Q: What are some of the opportunities you’ve identified in Australian entrepreneurship education?
A: Australian students are known for their ‘gap year’ and willingness to travel. If you pair that with entrepreneurship education, then you get some exciting opportunities for Australian students to get entrepreneurial experience overseas, including hackathons and startup internships. When they return to finish their degree, that international perspective and those international connections ultimately make the economy and their startup ideas more robust.
Q: How well understood is entrepreneurship education? Is it just for people who want to be self-employed or start their own business? Or is it also recognised as a highly valuable as a mindset and range of skills for any career path?
A: The rankings don’t quite pick up on it but there are kind of two flavours of entrepreneurship programs. One is the specialisation like [UTS’] MBA in Entrepreneurship or the Honours in Entrepreneurship where the entire program is entrepreneurship. The other flavour is that you’ve got entrepreneurship content that adds value to a core degree, this reflects the university-wide imperative to encourage students to develop these entrepreneurial capabilities – It’s one thing to say you can be the world’s best engineer, scientist, computer scientist, lawyer, but you also need to understand the commercial context in which you’re doing your profession. So, the more you’re able to think entrepreneurially, the more you’ll be standing out amongst your direct peers. That layer of thinking entrepreneurially is something that UTS in particular is taking seriously. We don’t want to create entrepreneurs for entrepreneurship sake; we’d like all students to understand that there are a lot of benefits in terms of how you can create value. That will make you a more valuable employee, or will make you a more valuable employer - there are many benefits if you have that value creation mindset.
Q: UTS has climbed to number two in your studies ranking from nine in 2015. What is it about the UTS approach that is reflecting that rise?
A: Part of the growth of UTS, and the rise in rankings, is the sheer numbers we’re seeing. There are a huge number of electives that are directly or indirectly related to entrepreneurship. Similarly, we’ve seen a rise in the programs specifically dedicated to entrepreneurship. The MBAe and the Diploma in Innovation was not picked up in the 2015 rankings, and then there is the brand-new Bachelor of Entrepreneurship (Honours) in addition to all the electives and sub-majors that we’ve created as part of the Faculty of Transdisciplinary Innovation. Interestingly, we have seen a surge in co-curricular options across all Australian universities, including new incubators and accelerators. However, those were largely outside the scope of the study, which focussed more on for-credit options.

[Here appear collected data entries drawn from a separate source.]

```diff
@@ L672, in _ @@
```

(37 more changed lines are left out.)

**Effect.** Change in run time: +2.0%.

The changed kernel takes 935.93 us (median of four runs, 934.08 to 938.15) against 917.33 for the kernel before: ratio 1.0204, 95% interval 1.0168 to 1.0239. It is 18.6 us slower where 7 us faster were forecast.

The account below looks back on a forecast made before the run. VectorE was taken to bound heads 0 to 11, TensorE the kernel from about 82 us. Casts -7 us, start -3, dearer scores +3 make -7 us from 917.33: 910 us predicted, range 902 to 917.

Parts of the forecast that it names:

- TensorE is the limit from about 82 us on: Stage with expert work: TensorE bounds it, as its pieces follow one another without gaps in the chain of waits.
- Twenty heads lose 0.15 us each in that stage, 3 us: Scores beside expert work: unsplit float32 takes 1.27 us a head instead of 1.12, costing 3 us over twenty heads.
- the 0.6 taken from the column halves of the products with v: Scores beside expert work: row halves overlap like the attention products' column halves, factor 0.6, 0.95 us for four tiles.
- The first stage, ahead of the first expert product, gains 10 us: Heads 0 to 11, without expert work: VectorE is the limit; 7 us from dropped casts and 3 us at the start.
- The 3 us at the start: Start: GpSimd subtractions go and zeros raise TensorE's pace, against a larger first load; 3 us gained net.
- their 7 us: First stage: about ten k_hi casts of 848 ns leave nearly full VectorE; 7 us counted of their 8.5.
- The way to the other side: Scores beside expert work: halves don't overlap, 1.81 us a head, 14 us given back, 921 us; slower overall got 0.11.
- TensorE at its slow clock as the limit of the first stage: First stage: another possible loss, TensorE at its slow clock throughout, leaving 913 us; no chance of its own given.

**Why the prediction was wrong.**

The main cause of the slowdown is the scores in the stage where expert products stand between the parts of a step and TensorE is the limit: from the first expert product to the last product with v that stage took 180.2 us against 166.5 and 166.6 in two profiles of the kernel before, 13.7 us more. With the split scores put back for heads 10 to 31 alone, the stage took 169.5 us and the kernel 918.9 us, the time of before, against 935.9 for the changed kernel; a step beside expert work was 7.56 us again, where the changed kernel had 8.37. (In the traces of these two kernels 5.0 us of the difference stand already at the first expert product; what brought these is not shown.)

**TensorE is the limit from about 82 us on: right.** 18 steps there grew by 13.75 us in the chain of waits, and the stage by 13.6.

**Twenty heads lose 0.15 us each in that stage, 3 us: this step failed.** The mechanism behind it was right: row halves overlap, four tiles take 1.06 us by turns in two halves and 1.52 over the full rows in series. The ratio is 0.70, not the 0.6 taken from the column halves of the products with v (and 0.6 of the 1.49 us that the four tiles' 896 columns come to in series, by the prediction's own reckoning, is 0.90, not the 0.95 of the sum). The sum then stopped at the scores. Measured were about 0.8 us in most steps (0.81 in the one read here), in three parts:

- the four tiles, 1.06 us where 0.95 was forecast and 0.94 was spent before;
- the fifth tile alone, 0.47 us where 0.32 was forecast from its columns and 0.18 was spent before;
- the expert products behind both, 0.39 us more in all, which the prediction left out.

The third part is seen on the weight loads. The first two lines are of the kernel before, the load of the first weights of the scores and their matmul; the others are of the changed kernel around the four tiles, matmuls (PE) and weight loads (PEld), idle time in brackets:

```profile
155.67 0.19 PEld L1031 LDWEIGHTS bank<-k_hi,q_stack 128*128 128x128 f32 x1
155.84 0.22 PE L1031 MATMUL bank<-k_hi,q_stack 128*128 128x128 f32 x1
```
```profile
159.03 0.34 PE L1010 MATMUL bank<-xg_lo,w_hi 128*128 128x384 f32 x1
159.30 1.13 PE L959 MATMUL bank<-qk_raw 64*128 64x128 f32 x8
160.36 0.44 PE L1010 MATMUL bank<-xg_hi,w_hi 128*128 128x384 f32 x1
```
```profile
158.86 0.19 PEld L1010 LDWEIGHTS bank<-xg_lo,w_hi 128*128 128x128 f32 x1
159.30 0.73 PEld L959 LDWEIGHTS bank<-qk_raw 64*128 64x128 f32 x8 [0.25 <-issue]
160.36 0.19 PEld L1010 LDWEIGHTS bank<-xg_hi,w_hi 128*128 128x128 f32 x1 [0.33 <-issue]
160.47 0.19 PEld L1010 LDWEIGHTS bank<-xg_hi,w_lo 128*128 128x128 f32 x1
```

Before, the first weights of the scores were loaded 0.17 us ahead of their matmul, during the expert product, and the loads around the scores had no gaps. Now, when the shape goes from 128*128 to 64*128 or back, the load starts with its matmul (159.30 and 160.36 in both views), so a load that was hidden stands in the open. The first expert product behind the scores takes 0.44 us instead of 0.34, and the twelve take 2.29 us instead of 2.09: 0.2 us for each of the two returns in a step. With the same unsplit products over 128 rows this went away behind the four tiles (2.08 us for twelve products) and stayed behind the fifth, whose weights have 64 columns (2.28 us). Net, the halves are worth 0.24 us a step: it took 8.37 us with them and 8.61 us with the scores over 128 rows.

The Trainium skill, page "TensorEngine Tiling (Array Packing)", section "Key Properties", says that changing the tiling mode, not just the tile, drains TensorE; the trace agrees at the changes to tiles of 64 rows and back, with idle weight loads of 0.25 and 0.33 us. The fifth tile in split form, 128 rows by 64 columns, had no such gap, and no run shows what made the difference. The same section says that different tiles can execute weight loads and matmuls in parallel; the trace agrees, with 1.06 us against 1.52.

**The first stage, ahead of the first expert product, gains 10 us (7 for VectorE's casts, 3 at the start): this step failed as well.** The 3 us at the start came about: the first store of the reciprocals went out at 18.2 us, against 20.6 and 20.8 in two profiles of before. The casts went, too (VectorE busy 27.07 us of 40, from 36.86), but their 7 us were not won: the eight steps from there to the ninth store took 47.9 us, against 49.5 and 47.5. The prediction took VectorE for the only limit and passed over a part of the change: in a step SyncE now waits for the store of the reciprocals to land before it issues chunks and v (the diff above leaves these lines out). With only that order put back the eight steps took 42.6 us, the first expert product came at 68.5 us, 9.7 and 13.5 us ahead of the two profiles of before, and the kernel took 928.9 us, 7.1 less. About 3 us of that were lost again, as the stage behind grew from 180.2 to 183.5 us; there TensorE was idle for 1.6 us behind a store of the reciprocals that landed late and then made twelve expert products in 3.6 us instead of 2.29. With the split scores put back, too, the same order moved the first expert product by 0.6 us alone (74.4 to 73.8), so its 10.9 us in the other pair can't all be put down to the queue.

In that regards, UTS took a slightly different approach with the launch of UTS Startups just over a year ago. At UTS, we acknowledged that we already have incubators and accelerators – dozens of them actually – right here in the city and we should run programs that connect students to the most appropriate one, rather than replicate these initiatives. We have startups in fintech, edtech, foodtech – we can’t service all those verticals and sectors in one university, so instead we can connect students to the most appropriate. That connection outside the university ecosystem is tremendously important.
Q: How would you frame the scalability of this approach with UTS Startups?
A: With UTS Startups, what I’ve seen is the program is unwinding the selective cohort model (the university-based accelerator). If you have an application process where you get 200 students to apply and only take ten students through a very dedicated cohort, then you only reach ten students. That’s not scalable. We need to focus more on the front end of that funnel, and look at where are we going to reach thousands of students through workshops, through events, online modules, etc. to give them that really short exposures to entrepreneurship. That’s how you get scale. We can always guide them towards smaller, very specific cohort opportunities later.